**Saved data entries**
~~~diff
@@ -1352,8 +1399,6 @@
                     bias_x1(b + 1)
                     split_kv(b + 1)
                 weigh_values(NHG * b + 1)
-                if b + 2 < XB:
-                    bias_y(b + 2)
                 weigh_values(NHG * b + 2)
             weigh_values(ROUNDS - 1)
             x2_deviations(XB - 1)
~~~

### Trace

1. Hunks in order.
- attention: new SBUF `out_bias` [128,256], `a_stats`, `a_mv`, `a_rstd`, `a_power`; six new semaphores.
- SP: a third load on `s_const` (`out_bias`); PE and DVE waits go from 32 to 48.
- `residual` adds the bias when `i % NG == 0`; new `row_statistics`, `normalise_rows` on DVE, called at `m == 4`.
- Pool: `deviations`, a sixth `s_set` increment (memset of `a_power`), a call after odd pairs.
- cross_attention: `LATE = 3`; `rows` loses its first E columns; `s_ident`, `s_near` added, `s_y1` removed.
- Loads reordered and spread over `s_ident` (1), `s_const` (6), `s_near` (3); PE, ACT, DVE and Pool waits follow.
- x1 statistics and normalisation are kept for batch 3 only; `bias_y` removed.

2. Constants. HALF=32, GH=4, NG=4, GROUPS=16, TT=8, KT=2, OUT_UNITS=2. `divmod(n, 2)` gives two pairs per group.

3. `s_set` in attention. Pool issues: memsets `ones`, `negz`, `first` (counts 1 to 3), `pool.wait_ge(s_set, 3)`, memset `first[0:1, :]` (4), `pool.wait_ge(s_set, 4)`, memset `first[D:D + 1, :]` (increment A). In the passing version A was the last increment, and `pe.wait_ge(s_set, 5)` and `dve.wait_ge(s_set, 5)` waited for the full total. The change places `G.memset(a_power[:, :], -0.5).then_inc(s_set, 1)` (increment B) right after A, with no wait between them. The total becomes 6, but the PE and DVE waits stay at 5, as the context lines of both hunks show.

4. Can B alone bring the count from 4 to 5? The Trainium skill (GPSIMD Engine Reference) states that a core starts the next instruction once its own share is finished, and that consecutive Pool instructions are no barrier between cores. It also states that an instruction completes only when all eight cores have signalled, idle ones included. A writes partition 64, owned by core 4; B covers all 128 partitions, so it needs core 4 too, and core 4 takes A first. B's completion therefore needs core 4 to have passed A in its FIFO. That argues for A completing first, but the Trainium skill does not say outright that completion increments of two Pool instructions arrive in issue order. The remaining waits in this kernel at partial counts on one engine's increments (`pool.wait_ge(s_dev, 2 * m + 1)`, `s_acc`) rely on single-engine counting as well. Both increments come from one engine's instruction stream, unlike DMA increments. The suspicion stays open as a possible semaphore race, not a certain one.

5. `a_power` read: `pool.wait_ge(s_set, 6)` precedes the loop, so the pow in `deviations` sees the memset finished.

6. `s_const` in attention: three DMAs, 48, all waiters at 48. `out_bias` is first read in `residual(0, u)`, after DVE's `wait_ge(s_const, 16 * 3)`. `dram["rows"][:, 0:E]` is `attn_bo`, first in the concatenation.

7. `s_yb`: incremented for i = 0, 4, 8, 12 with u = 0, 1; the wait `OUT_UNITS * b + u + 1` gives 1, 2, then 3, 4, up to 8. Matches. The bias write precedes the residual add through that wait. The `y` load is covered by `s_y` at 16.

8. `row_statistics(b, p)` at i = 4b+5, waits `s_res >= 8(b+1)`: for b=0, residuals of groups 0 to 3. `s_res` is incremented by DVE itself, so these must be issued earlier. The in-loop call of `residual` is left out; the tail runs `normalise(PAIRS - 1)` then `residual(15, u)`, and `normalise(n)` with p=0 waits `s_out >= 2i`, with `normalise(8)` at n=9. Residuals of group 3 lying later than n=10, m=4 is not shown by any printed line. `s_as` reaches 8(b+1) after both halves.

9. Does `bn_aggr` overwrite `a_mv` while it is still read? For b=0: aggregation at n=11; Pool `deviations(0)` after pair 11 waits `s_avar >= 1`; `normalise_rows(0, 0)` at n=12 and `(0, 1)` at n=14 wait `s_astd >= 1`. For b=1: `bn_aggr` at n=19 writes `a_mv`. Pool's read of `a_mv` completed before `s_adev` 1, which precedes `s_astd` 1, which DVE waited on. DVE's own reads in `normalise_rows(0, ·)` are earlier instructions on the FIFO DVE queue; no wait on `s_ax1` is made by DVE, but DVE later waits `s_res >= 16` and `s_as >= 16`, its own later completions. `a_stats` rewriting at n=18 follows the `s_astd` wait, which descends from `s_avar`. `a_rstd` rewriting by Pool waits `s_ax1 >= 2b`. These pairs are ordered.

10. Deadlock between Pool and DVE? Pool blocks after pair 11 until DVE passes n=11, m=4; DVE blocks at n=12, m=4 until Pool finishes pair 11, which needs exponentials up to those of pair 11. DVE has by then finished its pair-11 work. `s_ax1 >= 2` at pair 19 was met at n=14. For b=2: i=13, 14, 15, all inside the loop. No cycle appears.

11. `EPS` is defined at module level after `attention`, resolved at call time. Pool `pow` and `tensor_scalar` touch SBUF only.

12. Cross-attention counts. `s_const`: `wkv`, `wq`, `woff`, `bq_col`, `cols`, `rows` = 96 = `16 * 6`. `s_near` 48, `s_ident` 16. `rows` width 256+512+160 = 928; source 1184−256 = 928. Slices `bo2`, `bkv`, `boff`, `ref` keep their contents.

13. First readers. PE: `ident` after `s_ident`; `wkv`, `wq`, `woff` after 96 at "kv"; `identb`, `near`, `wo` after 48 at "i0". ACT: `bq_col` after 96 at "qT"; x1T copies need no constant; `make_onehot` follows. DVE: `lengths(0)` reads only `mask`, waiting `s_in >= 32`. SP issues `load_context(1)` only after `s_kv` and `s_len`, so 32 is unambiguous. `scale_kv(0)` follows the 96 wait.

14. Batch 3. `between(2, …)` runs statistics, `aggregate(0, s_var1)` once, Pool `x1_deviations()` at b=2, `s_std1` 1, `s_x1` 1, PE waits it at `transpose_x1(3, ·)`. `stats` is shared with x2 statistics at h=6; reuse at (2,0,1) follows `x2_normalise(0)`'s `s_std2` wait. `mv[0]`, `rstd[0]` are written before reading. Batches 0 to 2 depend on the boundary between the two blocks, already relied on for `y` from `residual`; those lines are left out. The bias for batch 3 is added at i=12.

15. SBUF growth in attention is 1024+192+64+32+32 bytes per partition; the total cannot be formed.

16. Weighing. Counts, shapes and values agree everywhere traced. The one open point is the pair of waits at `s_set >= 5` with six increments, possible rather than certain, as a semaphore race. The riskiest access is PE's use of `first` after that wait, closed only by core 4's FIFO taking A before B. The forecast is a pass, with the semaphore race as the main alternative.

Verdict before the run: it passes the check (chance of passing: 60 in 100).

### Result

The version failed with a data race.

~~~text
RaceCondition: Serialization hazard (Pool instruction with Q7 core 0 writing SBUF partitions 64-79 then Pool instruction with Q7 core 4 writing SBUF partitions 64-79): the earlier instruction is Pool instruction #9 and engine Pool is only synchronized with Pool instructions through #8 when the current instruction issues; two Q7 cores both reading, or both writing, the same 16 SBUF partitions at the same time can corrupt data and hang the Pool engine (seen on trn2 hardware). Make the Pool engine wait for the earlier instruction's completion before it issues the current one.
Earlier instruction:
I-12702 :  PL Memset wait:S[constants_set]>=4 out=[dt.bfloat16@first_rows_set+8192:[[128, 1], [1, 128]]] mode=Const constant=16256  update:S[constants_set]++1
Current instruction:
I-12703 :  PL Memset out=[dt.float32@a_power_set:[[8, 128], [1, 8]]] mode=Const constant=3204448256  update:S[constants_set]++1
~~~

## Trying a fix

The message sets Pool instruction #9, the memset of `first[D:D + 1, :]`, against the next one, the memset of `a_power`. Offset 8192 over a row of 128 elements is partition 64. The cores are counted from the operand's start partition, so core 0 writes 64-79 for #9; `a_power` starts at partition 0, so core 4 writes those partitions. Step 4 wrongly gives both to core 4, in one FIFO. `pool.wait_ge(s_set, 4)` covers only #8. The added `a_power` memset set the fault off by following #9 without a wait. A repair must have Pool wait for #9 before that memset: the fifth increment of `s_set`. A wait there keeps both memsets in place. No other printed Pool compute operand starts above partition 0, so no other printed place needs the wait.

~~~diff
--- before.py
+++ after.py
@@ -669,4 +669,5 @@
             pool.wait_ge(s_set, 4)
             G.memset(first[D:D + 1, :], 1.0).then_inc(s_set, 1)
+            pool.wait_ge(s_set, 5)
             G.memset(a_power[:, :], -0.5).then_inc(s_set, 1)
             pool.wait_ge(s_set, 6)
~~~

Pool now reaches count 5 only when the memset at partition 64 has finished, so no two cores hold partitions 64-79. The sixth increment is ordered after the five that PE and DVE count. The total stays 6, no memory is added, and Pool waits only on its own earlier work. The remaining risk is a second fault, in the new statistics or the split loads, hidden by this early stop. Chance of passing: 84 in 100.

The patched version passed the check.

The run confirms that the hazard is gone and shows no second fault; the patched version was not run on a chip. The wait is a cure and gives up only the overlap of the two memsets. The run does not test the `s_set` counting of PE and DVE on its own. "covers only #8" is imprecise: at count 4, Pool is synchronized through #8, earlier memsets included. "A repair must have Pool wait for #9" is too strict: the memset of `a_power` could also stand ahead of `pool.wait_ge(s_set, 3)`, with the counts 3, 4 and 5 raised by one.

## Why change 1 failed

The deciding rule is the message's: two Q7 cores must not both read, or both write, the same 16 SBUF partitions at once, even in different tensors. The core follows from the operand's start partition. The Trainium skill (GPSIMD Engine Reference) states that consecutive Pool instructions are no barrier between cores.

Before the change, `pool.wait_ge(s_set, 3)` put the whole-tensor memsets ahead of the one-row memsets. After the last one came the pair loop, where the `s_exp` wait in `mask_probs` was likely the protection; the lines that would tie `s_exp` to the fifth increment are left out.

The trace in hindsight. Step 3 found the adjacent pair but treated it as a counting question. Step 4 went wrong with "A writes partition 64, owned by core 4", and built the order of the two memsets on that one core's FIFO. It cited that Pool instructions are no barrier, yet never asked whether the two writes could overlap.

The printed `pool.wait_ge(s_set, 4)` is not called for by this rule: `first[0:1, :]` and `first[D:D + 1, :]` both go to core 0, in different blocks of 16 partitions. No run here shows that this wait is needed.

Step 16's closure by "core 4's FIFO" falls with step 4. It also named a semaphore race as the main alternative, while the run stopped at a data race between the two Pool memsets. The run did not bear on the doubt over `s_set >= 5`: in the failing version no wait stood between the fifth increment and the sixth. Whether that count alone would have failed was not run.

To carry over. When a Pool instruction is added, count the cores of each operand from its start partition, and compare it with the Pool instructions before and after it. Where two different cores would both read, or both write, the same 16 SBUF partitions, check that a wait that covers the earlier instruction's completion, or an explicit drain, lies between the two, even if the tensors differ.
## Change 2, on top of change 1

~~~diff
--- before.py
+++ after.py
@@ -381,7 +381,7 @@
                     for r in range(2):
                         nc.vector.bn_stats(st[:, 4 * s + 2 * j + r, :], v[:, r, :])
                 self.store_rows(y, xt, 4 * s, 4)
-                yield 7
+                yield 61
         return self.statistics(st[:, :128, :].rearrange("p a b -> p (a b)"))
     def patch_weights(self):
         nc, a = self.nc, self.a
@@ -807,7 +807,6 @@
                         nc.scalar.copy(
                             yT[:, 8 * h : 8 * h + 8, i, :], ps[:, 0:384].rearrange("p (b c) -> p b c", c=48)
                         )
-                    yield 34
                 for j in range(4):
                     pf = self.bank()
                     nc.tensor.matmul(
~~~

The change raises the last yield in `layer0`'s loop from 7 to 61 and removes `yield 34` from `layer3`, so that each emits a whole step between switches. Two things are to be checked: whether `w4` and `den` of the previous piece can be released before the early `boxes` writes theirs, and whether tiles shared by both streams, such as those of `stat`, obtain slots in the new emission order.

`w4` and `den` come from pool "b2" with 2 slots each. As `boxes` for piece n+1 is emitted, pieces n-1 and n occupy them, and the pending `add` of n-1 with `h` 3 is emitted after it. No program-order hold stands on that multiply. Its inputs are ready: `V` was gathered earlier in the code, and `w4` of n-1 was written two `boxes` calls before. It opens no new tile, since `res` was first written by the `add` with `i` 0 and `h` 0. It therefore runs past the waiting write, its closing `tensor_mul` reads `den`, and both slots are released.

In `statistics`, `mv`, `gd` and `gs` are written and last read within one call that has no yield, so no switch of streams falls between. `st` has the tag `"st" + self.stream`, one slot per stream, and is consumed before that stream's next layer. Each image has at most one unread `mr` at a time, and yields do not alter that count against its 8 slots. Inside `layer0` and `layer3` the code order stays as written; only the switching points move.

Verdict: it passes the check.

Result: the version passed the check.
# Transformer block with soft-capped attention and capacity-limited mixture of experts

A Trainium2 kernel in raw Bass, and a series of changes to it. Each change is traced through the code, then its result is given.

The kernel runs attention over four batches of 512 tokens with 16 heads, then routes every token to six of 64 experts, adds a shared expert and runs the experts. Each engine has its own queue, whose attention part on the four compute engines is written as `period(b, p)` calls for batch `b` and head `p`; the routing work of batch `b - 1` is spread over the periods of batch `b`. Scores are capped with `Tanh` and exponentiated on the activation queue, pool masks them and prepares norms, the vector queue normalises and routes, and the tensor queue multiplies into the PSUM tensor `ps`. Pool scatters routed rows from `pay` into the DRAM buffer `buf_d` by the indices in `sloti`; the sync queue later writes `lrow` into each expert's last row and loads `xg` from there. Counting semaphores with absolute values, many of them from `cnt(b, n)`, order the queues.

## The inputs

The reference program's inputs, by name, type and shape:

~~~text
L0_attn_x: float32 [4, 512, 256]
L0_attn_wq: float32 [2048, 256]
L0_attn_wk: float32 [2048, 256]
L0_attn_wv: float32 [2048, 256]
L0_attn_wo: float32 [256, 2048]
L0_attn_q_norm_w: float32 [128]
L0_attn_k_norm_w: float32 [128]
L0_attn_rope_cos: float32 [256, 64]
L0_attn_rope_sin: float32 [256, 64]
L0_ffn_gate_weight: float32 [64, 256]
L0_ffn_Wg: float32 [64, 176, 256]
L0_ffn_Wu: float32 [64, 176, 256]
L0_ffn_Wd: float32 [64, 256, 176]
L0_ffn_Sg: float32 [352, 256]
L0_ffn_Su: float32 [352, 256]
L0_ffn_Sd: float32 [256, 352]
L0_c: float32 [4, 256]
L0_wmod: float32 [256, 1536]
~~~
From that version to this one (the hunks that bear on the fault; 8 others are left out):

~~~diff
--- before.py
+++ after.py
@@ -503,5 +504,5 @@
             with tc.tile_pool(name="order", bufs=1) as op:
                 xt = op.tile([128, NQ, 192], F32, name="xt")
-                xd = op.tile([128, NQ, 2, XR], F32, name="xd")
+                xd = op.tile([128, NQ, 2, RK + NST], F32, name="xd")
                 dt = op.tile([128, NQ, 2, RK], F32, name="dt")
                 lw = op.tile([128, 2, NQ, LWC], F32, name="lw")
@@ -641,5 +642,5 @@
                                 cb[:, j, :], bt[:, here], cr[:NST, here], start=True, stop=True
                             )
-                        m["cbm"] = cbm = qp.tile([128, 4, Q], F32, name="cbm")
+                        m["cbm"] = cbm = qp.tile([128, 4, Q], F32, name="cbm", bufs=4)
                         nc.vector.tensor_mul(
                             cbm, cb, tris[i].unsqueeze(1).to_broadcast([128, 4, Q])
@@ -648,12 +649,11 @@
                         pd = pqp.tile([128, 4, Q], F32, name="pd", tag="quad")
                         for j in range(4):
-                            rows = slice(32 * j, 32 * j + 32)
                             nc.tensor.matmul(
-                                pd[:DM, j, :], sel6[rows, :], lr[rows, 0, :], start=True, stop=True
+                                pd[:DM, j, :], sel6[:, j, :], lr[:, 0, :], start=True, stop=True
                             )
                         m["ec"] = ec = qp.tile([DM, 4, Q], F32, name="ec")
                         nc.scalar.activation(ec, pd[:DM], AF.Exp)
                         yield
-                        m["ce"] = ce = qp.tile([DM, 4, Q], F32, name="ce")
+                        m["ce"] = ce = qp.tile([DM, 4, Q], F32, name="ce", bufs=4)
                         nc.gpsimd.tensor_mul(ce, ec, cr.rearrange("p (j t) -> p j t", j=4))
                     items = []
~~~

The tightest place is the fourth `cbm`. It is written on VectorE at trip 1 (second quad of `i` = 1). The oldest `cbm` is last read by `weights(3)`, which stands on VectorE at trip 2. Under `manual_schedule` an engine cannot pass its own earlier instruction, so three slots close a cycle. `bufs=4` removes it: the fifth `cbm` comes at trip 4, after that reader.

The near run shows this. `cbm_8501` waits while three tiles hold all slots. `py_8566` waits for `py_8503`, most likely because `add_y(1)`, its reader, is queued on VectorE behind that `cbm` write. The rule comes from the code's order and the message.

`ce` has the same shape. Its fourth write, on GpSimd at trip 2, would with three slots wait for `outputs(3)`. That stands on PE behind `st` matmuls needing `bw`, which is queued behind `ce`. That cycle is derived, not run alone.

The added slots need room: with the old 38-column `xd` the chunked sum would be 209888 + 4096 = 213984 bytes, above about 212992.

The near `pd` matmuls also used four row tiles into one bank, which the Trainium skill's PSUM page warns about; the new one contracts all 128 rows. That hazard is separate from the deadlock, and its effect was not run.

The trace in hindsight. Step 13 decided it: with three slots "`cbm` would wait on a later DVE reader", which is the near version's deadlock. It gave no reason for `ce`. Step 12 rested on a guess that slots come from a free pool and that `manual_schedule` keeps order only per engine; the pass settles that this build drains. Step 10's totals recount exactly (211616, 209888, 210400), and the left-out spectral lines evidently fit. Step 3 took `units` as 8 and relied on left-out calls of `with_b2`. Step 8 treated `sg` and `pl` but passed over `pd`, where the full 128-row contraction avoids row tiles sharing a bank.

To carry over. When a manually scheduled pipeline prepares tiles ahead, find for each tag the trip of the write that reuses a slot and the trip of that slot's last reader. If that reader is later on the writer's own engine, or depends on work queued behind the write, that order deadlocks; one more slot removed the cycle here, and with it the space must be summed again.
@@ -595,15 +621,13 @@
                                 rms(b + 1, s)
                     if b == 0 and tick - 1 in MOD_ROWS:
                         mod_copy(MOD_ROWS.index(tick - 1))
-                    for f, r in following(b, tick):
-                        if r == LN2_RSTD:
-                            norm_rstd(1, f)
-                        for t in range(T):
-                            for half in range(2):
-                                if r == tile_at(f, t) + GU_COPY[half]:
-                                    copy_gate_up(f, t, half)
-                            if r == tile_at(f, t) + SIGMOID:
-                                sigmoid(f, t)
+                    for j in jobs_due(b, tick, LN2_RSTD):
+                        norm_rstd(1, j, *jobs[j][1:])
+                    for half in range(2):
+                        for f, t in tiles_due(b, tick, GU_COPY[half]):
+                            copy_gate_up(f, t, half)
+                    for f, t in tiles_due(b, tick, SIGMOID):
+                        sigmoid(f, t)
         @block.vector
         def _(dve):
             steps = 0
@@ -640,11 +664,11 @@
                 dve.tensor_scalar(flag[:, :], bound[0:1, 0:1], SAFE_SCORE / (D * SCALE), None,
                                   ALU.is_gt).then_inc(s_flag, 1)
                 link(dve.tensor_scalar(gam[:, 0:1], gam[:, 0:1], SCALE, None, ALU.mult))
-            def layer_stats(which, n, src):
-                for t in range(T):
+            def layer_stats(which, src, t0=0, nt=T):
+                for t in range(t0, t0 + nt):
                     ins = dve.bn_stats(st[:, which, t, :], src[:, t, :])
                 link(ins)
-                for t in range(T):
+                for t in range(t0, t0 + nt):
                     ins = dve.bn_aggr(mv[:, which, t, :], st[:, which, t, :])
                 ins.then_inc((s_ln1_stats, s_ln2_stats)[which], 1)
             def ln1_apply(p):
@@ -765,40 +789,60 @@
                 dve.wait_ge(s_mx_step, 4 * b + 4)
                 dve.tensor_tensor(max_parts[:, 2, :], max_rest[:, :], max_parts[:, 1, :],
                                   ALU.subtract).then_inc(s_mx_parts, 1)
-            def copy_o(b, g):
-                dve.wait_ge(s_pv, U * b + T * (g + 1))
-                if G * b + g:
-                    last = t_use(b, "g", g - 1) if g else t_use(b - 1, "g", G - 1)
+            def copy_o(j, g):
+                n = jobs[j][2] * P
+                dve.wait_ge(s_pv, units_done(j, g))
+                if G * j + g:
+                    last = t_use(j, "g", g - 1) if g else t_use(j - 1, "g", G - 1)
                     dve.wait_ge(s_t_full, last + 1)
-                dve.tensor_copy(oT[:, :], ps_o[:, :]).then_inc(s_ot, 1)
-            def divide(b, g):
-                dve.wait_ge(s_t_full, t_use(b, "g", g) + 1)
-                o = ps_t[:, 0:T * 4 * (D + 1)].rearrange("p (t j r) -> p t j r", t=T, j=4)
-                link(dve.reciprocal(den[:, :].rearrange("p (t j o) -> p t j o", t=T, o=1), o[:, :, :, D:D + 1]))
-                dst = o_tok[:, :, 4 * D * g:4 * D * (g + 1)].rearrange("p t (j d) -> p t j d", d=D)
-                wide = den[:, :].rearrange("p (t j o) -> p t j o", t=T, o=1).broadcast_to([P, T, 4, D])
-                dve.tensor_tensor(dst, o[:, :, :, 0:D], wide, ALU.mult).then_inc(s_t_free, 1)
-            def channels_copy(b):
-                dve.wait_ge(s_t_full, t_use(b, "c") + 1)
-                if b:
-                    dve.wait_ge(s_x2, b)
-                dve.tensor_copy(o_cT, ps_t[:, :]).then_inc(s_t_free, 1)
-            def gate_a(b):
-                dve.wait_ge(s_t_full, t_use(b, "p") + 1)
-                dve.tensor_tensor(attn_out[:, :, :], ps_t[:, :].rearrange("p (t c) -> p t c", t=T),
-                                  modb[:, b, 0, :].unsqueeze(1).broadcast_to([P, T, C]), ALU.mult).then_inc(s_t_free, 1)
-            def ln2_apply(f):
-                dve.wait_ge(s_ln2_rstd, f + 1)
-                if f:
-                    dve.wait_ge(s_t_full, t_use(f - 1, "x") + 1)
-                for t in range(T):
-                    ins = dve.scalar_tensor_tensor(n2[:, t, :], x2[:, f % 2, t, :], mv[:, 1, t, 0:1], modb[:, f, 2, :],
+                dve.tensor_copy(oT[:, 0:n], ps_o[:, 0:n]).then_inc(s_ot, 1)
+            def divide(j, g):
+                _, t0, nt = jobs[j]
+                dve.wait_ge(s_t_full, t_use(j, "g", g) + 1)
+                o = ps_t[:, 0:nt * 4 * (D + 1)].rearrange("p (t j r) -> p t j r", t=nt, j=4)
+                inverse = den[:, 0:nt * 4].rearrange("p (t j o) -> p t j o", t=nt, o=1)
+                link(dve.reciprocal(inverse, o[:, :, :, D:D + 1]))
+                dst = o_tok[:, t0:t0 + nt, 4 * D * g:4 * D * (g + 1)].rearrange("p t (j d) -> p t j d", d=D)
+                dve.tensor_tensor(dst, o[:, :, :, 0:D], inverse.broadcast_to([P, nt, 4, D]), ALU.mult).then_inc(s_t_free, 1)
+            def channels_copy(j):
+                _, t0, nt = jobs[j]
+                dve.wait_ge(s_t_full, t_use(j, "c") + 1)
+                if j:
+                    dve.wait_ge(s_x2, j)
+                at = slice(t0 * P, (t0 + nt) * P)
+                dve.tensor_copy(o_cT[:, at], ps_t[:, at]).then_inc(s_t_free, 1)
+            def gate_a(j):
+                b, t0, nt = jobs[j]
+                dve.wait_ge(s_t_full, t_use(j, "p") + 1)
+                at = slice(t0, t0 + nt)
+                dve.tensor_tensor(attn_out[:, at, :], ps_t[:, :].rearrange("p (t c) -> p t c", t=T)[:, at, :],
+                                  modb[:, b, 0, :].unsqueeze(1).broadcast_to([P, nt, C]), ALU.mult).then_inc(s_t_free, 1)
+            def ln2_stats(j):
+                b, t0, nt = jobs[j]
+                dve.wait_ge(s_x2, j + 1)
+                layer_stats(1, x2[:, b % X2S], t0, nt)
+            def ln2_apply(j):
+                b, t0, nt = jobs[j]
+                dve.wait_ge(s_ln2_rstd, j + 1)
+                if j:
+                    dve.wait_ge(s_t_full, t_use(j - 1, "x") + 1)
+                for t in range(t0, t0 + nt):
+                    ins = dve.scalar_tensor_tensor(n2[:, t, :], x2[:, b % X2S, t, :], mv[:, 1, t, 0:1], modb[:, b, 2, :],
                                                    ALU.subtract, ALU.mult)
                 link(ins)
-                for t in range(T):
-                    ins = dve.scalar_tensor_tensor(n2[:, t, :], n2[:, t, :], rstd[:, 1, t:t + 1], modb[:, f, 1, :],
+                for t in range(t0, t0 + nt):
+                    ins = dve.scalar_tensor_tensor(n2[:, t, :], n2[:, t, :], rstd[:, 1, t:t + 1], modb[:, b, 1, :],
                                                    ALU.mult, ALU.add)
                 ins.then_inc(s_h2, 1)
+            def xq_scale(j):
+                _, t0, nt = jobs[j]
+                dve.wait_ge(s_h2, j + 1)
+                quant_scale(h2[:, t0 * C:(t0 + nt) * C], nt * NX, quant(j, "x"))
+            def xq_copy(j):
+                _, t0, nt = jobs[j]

**Task directions**
The expected output is one number: how many lines of the data above hold the string "update".

**Your response**
2